The TSA said in a statement Wednesday that it was preparing for a busy spring break travel surge, anticipating that average daily passenger traffic will pass 90% of pre-pandemic levels for the rest of the month.

The relaxation of mask rules in many U.S. states follows new guidance from the CDC late last month that suggested most Americans could stop wearing masks in public and in schools, social distancing and avoiding crowded indoor spaces, so long as they were in areas of the country with lower risk.

While some school districts still require masks, Hawaii on Tuesday became the final state to announce it would drop its universal indoor mask mandate.

Even as cases and hospitalizations have fallen to a fraction of their omicron peaks, the average number of new deaths — more than 1,300 a day — remains high, according to a New York Times database. Many Americans are still at higher risk, including people with weakened immune systems, and have said they feel left behind by the removal of precautions.

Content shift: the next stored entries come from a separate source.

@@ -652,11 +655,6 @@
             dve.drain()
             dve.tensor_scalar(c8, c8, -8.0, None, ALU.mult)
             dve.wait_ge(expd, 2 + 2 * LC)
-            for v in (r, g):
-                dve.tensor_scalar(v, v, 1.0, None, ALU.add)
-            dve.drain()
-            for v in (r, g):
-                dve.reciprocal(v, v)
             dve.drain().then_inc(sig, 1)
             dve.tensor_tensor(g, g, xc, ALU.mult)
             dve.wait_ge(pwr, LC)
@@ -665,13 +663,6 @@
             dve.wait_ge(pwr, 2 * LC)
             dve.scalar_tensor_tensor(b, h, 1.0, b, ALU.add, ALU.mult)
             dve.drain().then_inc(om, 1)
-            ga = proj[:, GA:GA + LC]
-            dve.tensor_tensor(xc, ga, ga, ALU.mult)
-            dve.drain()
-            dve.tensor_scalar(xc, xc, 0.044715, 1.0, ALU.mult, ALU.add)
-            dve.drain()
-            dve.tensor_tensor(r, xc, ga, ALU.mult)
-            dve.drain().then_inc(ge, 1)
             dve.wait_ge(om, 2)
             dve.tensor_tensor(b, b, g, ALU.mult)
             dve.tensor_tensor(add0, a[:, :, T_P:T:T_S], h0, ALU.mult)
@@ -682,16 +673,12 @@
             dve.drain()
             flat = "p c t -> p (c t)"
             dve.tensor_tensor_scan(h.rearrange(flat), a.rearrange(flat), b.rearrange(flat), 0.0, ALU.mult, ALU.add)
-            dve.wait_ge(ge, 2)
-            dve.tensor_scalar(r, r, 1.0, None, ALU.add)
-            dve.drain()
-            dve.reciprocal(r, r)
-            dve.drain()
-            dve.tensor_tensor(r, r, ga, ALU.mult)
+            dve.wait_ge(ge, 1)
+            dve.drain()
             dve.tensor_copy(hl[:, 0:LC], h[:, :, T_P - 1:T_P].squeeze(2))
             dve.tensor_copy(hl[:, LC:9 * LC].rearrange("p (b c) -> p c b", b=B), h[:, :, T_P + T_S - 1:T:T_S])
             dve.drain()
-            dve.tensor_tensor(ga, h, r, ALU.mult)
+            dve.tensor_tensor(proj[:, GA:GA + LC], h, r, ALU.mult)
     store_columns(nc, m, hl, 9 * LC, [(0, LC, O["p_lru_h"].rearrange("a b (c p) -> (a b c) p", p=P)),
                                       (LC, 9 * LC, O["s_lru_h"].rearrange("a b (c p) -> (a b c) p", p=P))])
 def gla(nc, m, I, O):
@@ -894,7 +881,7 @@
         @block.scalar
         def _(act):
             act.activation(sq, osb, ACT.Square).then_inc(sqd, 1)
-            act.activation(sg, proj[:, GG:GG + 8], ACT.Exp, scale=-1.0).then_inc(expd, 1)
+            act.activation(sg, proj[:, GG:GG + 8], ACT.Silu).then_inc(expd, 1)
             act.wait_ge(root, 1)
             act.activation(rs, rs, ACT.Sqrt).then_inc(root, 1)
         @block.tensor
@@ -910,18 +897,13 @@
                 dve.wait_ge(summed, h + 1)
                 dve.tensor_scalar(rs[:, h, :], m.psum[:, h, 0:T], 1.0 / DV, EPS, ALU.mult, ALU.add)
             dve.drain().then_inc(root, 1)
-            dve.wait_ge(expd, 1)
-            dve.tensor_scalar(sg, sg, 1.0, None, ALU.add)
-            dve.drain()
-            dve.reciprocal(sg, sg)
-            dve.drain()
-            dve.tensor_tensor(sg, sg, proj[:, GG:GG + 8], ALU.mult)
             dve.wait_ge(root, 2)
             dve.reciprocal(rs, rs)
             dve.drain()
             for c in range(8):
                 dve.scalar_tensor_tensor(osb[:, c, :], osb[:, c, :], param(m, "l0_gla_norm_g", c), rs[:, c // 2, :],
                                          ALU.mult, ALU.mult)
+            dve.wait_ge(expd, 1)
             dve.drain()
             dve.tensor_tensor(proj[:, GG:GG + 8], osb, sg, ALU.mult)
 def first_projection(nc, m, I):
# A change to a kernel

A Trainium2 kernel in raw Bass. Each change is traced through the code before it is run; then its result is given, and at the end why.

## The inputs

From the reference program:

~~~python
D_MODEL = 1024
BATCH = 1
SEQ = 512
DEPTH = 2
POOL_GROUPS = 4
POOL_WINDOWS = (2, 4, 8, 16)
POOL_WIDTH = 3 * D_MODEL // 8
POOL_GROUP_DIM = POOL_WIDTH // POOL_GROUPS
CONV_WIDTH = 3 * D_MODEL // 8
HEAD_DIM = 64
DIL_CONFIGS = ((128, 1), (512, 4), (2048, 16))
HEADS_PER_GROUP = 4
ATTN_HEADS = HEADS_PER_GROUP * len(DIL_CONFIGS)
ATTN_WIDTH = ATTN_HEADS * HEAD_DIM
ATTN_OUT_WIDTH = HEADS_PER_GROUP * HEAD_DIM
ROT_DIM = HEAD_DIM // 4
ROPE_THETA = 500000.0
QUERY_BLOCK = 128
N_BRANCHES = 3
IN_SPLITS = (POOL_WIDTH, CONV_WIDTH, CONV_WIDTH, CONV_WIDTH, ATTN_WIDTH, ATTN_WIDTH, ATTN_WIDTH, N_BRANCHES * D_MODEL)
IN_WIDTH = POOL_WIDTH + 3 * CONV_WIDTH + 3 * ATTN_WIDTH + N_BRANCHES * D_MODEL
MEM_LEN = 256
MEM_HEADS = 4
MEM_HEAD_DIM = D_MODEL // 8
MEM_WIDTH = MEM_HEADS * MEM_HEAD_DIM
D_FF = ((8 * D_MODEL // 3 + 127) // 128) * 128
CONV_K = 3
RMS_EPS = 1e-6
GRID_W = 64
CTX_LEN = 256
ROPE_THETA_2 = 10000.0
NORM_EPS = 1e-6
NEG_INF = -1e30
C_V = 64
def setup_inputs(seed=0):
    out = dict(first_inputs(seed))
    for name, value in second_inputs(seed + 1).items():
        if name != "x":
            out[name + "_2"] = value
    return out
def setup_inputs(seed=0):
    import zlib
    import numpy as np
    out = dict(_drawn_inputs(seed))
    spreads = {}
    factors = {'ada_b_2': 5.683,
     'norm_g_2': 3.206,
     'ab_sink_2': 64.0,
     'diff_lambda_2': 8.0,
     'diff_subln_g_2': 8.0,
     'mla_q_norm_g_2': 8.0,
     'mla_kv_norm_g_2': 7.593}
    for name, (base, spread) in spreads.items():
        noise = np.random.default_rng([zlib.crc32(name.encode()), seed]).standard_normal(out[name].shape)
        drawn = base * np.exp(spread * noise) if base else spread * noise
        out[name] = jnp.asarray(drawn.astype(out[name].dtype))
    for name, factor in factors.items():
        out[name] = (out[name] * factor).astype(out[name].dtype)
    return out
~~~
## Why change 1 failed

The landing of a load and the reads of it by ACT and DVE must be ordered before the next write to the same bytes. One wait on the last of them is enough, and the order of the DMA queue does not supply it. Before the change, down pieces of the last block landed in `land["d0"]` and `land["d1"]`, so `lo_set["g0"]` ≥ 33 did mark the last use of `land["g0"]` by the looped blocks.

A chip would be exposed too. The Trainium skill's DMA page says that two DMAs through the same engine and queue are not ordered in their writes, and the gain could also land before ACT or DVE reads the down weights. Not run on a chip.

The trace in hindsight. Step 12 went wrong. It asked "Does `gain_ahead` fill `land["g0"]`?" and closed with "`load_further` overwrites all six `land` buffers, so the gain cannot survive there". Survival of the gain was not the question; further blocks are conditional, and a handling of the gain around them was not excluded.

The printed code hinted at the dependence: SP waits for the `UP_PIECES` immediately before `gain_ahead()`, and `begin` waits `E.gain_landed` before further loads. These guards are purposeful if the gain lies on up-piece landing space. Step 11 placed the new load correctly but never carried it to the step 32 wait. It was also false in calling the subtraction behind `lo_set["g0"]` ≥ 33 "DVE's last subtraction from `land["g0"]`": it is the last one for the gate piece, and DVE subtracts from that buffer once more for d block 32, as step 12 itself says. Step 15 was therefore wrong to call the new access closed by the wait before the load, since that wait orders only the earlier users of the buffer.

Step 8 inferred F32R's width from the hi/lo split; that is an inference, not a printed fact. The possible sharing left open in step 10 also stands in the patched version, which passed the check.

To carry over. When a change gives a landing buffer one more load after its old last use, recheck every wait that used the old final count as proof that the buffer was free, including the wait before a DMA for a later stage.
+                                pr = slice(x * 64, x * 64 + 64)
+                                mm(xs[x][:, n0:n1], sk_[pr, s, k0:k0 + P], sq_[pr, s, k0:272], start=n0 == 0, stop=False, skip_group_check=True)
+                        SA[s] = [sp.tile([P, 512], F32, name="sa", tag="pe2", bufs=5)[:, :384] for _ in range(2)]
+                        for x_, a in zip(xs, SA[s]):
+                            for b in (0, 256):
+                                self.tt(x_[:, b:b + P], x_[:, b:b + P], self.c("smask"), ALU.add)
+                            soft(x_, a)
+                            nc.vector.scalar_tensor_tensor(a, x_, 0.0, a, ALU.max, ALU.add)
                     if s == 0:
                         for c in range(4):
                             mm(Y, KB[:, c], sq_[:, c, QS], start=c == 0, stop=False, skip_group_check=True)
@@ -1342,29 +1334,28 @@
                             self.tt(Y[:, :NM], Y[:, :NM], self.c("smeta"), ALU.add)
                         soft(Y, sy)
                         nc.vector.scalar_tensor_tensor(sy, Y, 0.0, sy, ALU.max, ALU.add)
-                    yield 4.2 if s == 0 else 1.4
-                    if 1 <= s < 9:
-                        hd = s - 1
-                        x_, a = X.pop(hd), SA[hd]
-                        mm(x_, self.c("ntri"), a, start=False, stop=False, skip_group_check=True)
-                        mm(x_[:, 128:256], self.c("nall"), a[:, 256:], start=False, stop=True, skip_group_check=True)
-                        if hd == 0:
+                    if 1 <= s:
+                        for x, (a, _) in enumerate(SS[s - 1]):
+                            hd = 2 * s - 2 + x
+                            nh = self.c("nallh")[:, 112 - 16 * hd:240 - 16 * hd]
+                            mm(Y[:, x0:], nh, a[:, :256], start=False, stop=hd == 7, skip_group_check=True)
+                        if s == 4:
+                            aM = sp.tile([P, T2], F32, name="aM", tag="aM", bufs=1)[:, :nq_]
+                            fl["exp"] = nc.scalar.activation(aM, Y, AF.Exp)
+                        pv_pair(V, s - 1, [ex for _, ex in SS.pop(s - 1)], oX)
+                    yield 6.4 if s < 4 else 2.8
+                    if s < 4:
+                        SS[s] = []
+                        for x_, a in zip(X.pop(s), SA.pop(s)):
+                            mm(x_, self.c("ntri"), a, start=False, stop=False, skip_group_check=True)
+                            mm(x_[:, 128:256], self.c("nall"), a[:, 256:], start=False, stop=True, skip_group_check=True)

Since mask-wearing became widespread, there have been incidents of unruly behavior from resistant passengers, abuse often directed at other travelers and airline staff members, who have been left to enforce the mask-wearing. The agency last year moved to double fines for travelers who refused to wear masks in airports and on commercial airplanes. The Federal Aviation Administration in early 2021 adopted a “zero tolerance” policy for interfering with or assaulting flight attendants.

On Thursday, industry trade group Airlines For America said in a statement that U.S. airlines would keep enforcing the mandate with the TSA and FAA, and were encouraged by recent moves by states to lift mask rules and other policies as new cases decreased.

“We urge the administration to identify a path forward from COVID-era policies — including eliminating mask and pre-departure testing requirements,” the statement added.